Repository files navigation

This repository contains an implementation of a high-risk AI system as per Chapter III of the EU Artificial Intelligence Act. It demonstrates how different personas, especially providers of AI systems, can design their systems to ensure compliance with the AI Act.

The showcase is built as a machine learning pipeline, capturing the continuous nature of the ML lifecycle from data sourcing and processing to model training, deployment, inference, and monitoring in production. All tools used in this project were selected with a modular software stack in mind, allowing readers to switch out components to their liking with little effort for their own use cases. All software tools used in this showcase are open-source.

Setting up the environment

The project uses uv as a package manager. Follow the installation instructions to make uv available on your machine.

Build documentation

To build and serve the documentation locally, run the following command in your terminal:

uv run --group docs mkdocs serve

Once the server is up, the documentation will be available at http://127.0.0.1:8000/.

Linting and testing

This repository contains a pre-commit configuration. To ensure that changes conform to the rules, run uv run pre-commit run --all-files after staging your changes.

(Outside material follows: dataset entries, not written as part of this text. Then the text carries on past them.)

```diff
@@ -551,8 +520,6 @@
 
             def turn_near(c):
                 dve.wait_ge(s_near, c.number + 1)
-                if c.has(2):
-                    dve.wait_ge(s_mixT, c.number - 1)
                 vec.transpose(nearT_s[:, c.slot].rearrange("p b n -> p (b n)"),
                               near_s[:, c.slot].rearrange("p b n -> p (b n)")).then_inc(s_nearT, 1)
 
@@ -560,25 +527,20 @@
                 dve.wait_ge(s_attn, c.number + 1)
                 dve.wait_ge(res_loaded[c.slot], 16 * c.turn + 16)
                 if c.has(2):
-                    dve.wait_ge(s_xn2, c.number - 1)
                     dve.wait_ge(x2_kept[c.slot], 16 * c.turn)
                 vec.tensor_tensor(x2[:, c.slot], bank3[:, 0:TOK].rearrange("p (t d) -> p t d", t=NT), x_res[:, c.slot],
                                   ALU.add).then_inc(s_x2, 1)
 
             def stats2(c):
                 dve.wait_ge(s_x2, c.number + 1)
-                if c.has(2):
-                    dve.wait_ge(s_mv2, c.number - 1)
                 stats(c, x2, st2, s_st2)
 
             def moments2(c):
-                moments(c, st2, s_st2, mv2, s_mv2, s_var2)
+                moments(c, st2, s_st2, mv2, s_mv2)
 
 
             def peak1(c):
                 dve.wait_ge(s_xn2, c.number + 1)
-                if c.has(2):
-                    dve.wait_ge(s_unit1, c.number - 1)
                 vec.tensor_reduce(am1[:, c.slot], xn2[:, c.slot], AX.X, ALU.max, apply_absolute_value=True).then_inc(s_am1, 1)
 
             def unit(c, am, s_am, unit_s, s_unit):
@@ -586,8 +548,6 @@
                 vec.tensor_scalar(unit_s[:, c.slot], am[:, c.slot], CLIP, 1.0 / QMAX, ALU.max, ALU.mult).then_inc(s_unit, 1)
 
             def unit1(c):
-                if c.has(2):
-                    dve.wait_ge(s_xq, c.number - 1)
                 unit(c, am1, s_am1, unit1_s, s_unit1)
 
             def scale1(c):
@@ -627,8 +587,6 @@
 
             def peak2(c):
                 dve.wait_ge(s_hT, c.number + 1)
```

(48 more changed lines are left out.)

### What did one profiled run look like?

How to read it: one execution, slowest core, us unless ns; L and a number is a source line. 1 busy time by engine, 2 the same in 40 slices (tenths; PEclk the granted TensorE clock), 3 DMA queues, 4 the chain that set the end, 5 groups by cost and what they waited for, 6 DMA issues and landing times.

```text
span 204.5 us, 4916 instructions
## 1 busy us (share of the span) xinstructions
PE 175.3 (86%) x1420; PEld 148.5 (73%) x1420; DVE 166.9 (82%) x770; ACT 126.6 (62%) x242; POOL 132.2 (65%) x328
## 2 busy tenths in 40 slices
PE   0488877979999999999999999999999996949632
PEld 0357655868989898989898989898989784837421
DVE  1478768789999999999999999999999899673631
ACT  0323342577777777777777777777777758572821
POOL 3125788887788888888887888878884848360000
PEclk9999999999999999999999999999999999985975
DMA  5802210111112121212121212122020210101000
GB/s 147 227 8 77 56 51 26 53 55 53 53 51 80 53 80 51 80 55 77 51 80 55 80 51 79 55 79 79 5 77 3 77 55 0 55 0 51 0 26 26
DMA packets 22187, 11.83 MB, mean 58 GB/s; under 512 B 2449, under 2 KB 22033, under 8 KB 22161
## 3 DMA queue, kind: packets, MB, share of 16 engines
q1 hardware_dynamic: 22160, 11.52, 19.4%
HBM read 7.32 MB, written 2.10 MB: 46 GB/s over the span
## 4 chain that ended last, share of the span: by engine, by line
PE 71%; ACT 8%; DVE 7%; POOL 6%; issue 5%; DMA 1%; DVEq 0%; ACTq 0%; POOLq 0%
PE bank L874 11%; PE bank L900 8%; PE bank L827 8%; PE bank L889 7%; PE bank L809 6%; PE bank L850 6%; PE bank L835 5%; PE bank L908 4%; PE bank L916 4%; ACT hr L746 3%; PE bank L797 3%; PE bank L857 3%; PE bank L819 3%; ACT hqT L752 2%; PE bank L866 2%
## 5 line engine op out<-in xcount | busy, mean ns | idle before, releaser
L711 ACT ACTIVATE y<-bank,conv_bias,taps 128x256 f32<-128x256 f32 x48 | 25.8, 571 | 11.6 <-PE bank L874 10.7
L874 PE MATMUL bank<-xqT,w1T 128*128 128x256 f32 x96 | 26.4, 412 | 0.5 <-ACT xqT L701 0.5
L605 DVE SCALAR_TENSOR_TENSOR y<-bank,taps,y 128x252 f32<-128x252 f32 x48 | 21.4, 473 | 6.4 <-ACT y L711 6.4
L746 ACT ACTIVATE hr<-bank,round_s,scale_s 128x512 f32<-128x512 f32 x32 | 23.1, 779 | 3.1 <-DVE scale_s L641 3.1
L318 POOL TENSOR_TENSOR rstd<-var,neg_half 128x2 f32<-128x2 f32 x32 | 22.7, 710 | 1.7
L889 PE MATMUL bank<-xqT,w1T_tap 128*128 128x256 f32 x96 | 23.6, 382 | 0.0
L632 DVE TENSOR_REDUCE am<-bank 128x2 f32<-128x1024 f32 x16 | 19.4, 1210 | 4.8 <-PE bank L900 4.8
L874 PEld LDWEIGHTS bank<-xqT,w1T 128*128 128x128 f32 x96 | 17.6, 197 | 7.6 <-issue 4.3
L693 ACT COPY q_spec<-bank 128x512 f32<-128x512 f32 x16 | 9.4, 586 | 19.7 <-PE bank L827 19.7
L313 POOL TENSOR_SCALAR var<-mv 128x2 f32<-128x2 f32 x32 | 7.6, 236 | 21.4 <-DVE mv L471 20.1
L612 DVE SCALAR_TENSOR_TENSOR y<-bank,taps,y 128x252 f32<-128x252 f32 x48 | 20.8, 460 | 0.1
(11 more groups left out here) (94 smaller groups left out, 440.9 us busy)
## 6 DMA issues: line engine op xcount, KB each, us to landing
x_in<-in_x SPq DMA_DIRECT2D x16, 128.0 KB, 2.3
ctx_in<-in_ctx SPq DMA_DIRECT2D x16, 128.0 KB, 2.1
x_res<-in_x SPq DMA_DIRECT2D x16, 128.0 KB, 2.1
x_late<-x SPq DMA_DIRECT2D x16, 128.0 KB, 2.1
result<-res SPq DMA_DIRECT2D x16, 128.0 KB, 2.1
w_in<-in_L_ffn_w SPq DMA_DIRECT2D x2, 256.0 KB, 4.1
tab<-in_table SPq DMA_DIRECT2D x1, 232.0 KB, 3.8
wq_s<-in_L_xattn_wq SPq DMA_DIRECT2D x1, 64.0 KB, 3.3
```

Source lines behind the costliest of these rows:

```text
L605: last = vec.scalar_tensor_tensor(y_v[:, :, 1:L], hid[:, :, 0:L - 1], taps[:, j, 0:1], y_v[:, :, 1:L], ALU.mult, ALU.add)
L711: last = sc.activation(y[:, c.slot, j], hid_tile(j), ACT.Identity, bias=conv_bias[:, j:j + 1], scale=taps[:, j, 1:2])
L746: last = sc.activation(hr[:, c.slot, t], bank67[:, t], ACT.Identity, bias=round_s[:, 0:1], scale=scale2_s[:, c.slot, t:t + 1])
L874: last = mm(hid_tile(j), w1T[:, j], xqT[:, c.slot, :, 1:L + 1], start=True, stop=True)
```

To run the project's test suite, you can use the uv run pytest command.

A simple example

Change to the project's directory, and start an mlflow server in a terminal:

uv run mlflow server --host 127.0.0.1 --port 5000

Then, proceed to train a simple classifier by doing the following:

MLFLOW_TRACKING_URI=http://127.0.0.1:5000 PYTHONPATH=src uv run python scripts/run_train_classifier.py

In a different terminal, start the FastAPI app:

MLFLOW_TRACKING_URI=http://127.0.0.1:5000 uv run --group deploy uvicorn --reload hr_assistant.main:app

You can make a simple request to the app by running the following Python script:

python scripts/run_simple_request.py

Or, to fire off a batch of inference requests at once, run:

python scripts/fill_record_db.py

Docker Compose deployment

The deploy/compose.local.yml Docker Compose stack comprises the following base components:

  • Minio for block storage
  • MLflow for experiment tracking & model registry
    • Accessible at http://localhost:50000 (non-standard port to prevent clashes with macOS AirDrop and Colima)
    • Prometheus metrics exposed at /metrics
  • lakeFS data lake, backed by MinIO

The serve profile of the Docker Compose stack deploys the ML model inference server, main application, and monitoring components:

  • FastAPI application:
    • Accessible at http://localhost:8001, OpenAPI docs
    • Automatic watch for changes with hot reloading (needs Docker Compose --watch/-w flag)
    • Calls inference server REST endpoint in Docker Compose
    • Prometheus metrics endpoint at /metrics
  • MLServer-based inference server (with a custom Docker container containing the inference-time dependencies), model fetched from MLflow model registry
    • OIP REST/gRPC endpoints at port 8080/8081
    • Prometheus metrics endpoint at port 8082
  • Prometheus & Grafana for monitoring
    • Automatic discovery of Prometheus scrape targets based on prometheus. labels on containers
    • Grafana: http://localhost:3001, credentials admin/admin
    • Predefined Grafana dashboards for MLflow, the FastAPI app, and the inference server

The dagster profile contains the following:

  • Dagster Daemon and Webserver, based on a common base image (deploy/dagster/Dockerfile)
  • The user code location image, containing the assets, and used to launch executions (see deploy/dagster/Dockerfile.salary_prediction)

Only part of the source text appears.